Base model comparison
Experience comparing Llama, Mistral, Qwen, Phi, Gemma, DeepSeek, Mixtral, domain models, or similar open models.
Evaluation design
Ability to create task-specific benchmark sets, golden datasets, rubrics, human eval workflows, and automated LLM-as-judge pipelines.
Data preparation
Can create instruction datasets, synthetic datasets, negative examples, domain ontologies, and evaluation splits.
Inference stack
Experience with vLLM, llama.cpp, Ollama, LM Studio, TensorRT-LLM, Triton, NVIDIA NIM, or similar.
Cloud AI platforms
Practical exposure to Azure AI Foundry, AWS Bedrock or SageMaker, NVIDIA stack, Databricks Mosaic AI, or equivalent.
Hugging Face ecosystem
Model cards, datasets, transformers, PEFT, accelerate, bitsandbytes, evaluate, TRL, safetensors.
MLOps / LLMOps
Experiment tracking, model registry, versioning, deployment, monitoring, rollback, cost and latency profiling.
Python and PyTorch
Strong hands-on coding ability. Should be able to train, fine-tune, evaluate, and deploy models, not just call APIs.

Strongly Preferred Skills
Skill
Why it matters
Published models or datasets on Hugging Face
Shows real hands-on credibility.
Papers, blogs, or technical reports on domain-specific evals
Shows they can prove model performance, not just claim it.
Experience with synthetic data generation
Critical for specialist models where labeled data is limited.

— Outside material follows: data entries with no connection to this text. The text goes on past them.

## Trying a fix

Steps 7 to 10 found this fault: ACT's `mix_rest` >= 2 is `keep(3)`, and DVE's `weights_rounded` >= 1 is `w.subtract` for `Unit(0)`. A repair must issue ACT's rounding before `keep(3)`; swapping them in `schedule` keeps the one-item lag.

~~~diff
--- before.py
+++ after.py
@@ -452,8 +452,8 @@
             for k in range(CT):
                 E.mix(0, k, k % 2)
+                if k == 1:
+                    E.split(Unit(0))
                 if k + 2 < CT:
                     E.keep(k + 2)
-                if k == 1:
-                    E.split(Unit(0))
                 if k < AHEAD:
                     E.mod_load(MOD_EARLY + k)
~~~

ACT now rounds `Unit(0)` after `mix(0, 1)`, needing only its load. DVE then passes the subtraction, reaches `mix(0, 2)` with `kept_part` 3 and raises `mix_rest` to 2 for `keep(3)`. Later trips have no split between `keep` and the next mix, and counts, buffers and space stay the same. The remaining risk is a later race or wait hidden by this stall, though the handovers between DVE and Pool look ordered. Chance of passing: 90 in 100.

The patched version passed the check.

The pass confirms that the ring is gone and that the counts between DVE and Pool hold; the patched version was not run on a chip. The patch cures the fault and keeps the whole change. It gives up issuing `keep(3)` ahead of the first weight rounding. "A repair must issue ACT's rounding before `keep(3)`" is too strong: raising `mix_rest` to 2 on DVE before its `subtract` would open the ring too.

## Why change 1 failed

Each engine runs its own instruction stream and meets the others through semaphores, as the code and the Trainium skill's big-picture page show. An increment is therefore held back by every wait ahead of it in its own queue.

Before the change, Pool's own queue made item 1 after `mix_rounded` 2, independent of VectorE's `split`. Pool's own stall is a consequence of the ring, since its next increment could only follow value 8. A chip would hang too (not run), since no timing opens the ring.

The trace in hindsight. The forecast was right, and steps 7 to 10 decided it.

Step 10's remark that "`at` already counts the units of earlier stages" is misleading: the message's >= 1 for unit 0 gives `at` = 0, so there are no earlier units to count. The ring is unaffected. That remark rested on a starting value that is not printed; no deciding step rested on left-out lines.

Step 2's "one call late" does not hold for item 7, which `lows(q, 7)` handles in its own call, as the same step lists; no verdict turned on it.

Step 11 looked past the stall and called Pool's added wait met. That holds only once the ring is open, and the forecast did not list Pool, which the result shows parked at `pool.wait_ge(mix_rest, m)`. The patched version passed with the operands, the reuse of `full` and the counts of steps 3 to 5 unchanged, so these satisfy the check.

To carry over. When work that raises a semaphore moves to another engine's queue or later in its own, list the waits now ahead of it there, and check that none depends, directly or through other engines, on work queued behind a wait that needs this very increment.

Experience with small models
Important for SLM economics, edge, on-prem, and agent workers.
Quantization experience
Needed for smaller form factors: 4-bit, 8-bit, AWQ, GPTQ, GGUF.
Multimodal exposure
Industry models often involve documents, diagrams, images, sensor data, maps, and time series.
Time-series or graph ML exposure
Highly relevant for energy, supply chain, grid, manufacturing, and industrial use cases.
Domain evaluation experience
Especially healthcare, finance, energy, legal, manufacturing, agriculture, or scientific AI.
Agentic systems experience
Tool use, routing, planner-worker architectures, model cascades, and agent traces.